Monday, January 13, 2014

[fbkrbpqs] Encoding data in rueda contra dancing

The dance consists of two phases.  In the first phase, form a single ring alternating genders.  Dance with the person to each side.  The purpose of this phase is simply to remember the order of the ring: everyone should remember who their neighbors were.  There is no progression in this phase.  We take advantage of the evolutionary ability to remember people of the opposite gender with whom one has interacted.

Alternatively, the first phase could be arranged as two alternating concentric rings so everyone should memorize their two tangential neighbors and one radial neighbor.  This provides additional redundancy.

In the second phase, divide the ring into two concentric rings: a ring of one gender facing a concentric ring of the other gender.  Break the rings to form 4 person sets containing two people of each gender.  Clever choreography can make this elegant.

Within each foursome, there are two ways of forming couples of opposite genders: this is how data is encoded.  Each foursome encodes 1 bit. There is therefore 4-way redundancy in memorizing the bit. There's a bit (pun intended) of choreography to shuffle the foursome so that partners are together.  One way is to have the clockwise facing people cross over (California twirl), then form the partnerships either tangentially or radially.

The choreography within a foursome should (unlike most contra dances) emphasize moves (e.g., swing) with the partner far more than moves with the neighbor.  The goal is to remember who the partner was, again taking advantage of the evolutionary ability to remember people of the opposite gender with whom one has interacted.

We can encode more data by having dancers progress to new sets.  Form the same-gender rings again, preserving order.  The rings slide past each other 2 places in opposite directions until a new set of 4 is formed wherein we have another opportunity to encode 1 bit in how the partnerships are formed. This is kind of like Becket but with same-gender lines.

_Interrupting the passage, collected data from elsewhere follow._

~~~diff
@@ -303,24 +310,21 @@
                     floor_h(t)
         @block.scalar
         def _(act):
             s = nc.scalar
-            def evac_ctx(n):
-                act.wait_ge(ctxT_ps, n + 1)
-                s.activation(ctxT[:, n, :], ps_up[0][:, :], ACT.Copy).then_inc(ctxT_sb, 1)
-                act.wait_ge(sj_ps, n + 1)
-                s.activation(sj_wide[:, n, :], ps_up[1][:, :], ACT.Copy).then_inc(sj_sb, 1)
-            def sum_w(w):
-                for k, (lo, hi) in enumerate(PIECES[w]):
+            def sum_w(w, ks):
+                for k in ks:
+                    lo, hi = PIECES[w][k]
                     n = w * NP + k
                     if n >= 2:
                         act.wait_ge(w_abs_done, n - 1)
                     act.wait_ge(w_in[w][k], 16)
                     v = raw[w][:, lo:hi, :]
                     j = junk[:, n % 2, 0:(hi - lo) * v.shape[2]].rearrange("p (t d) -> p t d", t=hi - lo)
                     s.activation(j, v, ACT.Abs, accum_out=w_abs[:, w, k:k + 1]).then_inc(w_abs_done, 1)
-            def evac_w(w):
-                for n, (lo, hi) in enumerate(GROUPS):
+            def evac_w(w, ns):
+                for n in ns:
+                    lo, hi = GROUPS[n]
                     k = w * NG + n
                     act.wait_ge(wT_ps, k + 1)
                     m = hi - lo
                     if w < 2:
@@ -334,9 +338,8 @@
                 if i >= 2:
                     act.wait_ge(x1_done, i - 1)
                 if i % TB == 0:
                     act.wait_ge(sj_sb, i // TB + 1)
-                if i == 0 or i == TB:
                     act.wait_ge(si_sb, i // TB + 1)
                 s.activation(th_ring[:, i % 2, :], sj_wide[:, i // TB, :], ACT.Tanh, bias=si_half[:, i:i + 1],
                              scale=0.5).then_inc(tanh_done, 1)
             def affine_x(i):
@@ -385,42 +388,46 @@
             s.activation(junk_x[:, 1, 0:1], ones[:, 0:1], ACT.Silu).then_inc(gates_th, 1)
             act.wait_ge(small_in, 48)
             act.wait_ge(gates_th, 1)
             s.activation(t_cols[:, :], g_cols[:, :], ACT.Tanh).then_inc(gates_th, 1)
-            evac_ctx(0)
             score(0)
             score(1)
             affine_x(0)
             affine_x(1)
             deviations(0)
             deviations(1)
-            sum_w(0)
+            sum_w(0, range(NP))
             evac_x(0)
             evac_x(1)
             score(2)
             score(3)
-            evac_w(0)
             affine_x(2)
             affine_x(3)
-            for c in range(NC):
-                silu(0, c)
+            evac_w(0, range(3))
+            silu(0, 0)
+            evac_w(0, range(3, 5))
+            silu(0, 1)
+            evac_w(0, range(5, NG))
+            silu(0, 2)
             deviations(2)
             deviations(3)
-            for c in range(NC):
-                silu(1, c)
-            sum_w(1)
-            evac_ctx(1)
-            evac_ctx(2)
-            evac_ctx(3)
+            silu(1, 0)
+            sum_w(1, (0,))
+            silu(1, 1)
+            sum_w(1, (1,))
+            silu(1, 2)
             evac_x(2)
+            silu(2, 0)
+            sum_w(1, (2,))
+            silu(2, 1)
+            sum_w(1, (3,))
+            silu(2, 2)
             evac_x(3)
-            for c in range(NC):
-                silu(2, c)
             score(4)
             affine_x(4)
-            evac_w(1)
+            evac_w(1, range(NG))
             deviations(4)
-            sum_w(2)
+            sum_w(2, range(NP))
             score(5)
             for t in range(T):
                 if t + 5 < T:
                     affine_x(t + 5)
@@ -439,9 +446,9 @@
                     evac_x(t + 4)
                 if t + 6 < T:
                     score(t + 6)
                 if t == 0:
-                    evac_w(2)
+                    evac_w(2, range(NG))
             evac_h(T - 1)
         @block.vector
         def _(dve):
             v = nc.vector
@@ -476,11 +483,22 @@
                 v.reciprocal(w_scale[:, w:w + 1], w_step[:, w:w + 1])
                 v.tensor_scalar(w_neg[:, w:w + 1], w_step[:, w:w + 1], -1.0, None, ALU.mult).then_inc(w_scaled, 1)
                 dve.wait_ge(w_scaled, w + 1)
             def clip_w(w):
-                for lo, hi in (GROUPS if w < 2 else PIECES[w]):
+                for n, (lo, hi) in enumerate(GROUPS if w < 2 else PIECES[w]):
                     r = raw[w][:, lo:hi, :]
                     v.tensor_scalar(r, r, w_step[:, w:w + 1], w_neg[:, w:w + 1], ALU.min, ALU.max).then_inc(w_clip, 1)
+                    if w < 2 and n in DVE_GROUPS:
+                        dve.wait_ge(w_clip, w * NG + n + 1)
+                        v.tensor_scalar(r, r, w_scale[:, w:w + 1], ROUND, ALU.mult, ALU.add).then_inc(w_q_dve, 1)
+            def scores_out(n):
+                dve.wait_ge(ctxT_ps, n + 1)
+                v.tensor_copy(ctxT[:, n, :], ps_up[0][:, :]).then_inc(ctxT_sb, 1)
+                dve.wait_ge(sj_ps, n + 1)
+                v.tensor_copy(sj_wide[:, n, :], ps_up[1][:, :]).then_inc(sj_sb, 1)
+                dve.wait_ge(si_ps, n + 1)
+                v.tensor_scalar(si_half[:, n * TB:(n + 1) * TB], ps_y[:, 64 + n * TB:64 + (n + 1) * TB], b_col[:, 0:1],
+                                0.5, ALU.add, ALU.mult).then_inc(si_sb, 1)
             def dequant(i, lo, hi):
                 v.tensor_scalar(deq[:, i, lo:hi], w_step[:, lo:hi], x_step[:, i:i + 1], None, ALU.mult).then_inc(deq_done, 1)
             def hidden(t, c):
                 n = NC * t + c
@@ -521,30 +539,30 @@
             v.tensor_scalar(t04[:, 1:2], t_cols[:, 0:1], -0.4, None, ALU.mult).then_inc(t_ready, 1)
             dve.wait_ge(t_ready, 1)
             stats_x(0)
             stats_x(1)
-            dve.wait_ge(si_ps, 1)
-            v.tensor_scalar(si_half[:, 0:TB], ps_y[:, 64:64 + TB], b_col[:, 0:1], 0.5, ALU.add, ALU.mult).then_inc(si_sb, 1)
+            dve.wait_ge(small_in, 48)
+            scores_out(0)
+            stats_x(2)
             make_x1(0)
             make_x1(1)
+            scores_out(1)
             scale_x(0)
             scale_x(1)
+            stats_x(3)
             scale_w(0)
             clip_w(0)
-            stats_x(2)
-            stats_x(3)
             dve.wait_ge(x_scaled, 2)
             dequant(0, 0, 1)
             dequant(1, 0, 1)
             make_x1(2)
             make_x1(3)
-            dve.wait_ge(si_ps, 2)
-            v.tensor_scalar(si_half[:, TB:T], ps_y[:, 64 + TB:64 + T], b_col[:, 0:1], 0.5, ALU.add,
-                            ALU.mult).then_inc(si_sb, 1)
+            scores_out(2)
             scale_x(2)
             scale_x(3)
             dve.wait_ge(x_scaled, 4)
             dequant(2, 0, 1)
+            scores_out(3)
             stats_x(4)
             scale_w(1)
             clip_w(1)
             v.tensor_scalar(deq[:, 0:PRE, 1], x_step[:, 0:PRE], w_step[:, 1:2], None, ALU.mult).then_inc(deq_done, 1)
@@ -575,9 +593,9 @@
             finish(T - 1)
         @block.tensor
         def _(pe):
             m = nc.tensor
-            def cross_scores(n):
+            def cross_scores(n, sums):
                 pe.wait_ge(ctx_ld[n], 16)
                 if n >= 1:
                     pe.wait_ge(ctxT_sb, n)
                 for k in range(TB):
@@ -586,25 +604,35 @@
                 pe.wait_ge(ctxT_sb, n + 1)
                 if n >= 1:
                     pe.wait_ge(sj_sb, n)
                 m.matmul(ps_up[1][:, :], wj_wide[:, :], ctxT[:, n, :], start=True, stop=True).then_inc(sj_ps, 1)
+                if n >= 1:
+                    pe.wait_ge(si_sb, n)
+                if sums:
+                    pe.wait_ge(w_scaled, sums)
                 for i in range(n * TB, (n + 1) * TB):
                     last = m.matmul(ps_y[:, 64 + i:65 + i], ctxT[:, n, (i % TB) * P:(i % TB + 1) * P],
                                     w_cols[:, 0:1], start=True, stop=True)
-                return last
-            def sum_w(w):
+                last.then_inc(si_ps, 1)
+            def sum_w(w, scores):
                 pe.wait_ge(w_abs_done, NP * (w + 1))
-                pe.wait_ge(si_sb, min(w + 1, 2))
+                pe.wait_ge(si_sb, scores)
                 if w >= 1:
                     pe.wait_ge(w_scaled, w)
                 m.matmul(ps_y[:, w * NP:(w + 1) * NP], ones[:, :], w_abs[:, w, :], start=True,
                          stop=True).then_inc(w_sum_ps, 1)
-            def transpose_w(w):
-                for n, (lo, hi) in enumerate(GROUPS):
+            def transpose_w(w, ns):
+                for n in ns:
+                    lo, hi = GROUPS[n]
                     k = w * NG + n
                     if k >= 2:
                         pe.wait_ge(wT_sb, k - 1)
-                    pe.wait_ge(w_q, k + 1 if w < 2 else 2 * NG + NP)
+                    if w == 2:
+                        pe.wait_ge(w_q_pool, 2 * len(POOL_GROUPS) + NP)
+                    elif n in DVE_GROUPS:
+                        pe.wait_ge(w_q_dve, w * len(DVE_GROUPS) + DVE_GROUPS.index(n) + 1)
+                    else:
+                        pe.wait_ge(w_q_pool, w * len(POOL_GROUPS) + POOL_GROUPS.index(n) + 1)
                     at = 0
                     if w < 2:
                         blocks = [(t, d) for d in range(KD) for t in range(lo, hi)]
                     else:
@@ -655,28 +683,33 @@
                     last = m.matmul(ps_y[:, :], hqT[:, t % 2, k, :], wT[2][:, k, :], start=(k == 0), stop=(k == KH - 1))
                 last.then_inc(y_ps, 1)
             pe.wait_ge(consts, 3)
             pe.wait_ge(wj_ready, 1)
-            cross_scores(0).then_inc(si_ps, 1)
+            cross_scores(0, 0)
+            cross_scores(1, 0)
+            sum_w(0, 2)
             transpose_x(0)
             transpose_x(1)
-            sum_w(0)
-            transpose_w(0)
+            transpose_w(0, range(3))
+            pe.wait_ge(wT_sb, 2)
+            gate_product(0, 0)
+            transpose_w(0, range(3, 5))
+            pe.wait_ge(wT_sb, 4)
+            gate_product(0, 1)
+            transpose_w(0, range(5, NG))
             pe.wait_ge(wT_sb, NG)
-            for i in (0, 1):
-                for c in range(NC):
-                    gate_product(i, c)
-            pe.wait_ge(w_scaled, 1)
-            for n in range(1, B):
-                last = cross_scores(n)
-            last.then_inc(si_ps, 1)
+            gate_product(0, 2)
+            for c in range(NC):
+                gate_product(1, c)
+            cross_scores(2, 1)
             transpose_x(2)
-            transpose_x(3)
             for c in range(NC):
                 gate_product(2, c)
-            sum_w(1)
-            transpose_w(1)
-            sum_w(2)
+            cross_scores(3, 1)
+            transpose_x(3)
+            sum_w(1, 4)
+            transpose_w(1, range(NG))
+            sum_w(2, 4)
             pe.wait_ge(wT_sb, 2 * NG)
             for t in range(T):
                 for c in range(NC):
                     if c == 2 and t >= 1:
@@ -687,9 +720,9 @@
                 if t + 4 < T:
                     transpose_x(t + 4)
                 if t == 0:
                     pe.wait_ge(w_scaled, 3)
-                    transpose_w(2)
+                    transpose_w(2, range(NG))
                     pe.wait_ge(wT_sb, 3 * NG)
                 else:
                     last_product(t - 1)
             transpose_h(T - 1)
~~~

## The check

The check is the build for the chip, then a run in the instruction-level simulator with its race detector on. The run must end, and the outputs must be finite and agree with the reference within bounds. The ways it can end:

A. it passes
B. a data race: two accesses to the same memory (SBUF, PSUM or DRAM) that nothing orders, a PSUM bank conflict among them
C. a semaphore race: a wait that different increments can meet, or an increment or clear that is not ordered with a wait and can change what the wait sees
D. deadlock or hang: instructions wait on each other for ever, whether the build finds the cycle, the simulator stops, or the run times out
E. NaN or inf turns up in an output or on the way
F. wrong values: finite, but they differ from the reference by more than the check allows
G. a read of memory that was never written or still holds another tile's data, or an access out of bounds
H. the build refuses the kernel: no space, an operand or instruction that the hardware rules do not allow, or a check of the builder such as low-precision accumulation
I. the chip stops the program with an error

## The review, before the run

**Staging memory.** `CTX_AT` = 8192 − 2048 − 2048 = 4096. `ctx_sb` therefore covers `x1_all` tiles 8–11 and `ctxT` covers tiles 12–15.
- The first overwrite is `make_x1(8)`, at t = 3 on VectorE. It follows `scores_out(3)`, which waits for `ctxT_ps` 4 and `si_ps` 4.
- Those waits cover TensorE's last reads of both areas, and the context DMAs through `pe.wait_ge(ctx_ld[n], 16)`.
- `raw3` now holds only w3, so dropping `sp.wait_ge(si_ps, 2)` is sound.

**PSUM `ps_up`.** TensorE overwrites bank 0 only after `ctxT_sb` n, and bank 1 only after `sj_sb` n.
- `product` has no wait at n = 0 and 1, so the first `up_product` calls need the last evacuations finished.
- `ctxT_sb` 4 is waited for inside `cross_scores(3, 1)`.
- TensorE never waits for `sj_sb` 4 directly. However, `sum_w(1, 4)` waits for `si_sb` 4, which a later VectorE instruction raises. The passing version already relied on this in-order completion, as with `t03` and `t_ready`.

One does not progress (as normally done in contra dances in columns) with a partner of the opposite gender.  It turns out pairs of people of the same gender progress together and will see each other in each new set, but this is unimportant to the dancers. It may be useful for the choreographer who can utilize known techniques of pairs of people progressing up and down the line.

Clever choreography can conceal the look of rings sliding past each other.  Can the whole dance be reorganized into a linear column as is traditional?

n dancers, n/4 sets, so each progression encodes n/4 bits before it loops around again.  Total n*n/16, so 48 dancers can memorize 128 bits (actually 144).  Every dancer must remember n/4 bits plus the order of the ring in phase 1.  (Perhaps repeat phase 1 at the end once everyone has gone all the way around.)

Dance steganography. Note well that, unlike the obvious way to encode data into a dance requiring the dancers to memorize choreography (not easy to do for most people, and people quickly forget), this scheme assumes the choreography is "public", and the dancers merely need to memorize people.